The cold stone trembled again, this time with wilder, more chaotic energy.

He forcibly summoned his last star-blood reserves, striving to pierce both the forest's malice and his own weakness, to glimpse through the veil of the future.

Boom!

An invisible maul slammed into the depths of his consciousness.

Countless jumbled, shattered visions flooded his mind like a tidal wave.

Twisted silhouettes, oozing black blood, deformed creatures shrieking.

Piercing cacophony—like madness itself—assaulted him, threatening to tear his soul asunder.

Shadows proliferated in his vision, devouring every scrap of light.

He glimpsed the shattered Fallen Star City, floating in a void of pure darkness—a vast, rotting wound in the sky.

He thought he saw a vague silhouette atop the city's highest spire, encircled by suffocating darkness.

But the figure's face remained hidden in mist.

Voices overlapped in cacophony—cries, curses, maddened laughter, and a cold metallic whisper echoing, "Nothingness… Evermore…"

This was no foresight!

This was chaos—madness! Noise from the abyss itself!

The forest's corruption—or some deeper malevolence—warped his gift, turning foresight into a tormenting mind-rape.

"Aaah—!"

Raine uttered a tortured cry as he flew open his eyes.

He saw not the corrupted forest, but complete, impenetrable blackness.

He could see nothing.

Severe pain washed over his mind like a tsunami—countless blazing needles felt as though they pierced every thought.

He staggered back, knees buckling as he sank to the ground, hands pressing fiercely against his eyes.

"Raine!" Karrion sprang forward, catching his faltering form.

"My eyes… I can't see…" Raine's voice warped by agony, cold sweat instantly soaking through his clothes.

Thalia hurried to his side, gripping his wrist as a cool, gentle energy tried to seep into him, assessing his condition.

"Don't move!" she hissed, more strict than ever. "Your forced foresight backlash, compounded by the forest's interference… has shattered your mental defenses and shut down your optic nerves—for now."

Raine trembled with pain, his face a death-white mask, lips drained of all color.

Thalia examined him, her brow knitting in concern.

Her fingertips brushed his feverish brow, hesitation and inner conflict flickering in her gaze.

She felt his star-blood's turbulence and depletion, and the chaotic force eroding his mind.

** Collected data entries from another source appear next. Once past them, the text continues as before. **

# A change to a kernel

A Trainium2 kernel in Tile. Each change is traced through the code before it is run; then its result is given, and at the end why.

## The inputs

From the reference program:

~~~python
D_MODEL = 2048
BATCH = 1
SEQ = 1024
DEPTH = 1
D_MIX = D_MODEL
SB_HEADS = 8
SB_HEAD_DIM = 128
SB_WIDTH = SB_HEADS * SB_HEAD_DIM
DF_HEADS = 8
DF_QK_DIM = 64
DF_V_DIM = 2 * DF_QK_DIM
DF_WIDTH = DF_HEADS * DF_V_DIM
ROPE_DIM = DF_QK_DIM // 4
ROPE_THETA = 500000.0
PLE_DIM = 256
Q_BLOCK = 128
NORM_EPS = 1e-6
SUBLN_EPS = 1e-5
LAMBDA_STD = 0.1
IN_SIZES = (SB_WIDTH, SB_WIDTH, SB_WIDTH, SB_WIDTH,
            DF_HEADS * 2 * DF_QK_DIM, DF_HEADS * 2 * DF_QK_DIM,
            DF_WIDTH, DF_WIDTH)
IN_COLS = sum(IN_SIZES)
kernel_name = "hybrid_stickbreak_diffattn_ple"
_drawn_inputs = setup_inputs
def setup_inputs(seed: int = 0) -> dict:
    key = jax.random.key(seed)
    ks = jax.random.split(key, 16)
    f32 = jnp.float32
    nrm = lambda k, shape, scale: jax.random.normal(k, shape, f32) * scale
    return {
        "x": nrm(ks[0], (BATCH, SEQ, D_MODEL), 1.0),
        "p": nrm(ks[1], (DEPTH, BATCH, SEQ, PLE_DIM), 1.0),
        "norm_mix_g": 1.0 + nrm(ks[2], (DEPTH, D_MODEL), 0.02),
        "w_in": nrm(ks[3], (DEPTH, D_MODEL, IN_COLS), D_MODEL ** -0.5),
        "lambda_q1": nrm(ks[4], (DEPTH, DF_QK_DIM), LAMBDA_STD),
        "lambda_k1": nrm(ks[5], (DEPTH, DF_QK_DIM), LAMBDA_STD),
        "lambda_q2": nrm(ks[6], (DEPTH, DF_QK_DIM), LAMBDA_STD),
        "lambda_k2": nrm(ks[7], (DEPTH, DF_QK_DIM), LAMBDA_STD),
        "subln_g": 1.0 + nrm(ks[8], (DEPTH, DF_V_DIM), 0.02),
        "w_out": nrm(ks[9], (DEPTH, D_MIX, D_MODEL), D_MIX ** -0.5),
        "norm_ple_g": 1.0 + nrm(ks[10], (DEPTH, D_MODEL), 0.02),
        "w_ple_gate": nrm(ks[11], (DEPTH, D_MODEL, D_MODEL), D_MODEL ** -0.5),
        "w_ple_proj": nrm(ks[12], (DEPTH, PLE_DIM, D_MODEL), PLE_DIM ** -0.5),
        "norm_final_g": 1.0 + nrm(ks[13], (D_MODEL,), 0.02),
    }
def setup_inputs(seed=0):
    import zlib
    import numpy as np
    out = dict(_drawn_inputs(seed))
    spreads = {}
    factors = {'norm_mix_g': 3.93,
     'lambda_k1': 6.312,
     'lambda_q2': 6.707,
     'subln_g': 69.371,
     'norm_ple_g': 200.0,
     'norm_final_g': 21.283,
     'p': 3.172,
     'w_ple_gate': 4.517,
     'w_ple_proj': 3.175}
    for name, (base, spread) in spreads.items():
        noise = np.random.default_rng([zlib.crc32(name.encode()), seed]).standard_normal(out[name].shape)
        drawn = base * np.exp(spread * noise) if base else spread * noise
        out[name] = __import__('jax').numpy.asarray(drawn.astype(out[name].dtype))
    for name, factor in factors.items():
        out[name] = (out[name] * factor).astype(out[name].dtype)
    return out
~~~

Within her chest, the star-shard glowed warm—yearning to merge with Raine's star-blood, to quell the chaos, to mend the damage.

But she knew the price.

Each use of its power sped her own life's toll.

In this corruption-steeped wood, that drain was exponentially amplified.

She stared at Raine's agony—fingertips trembling—then slowly withdrew her hand.

Karrion watched anxiously, powerless to assist.

He scanned the darkness, axe held across his chest, guarding against a surprise attack.

"Blast it!" the dwarf muttered with frustration. "I knew pushing him to do this was a mistake! This wretched wood can warp a dwarf's sense of direction into knots! Now we're lost—and we've gained ourselves a blind man!"

His rough complaint laid bare the grim reality.

Raine was blind and weakened, and here they remained trapped in the ever-shifting, malevolent wood, with only a single faint, possibly misleading sense of direction gleaned from chaos.

The path ahead had never seemed so dark or uncertain.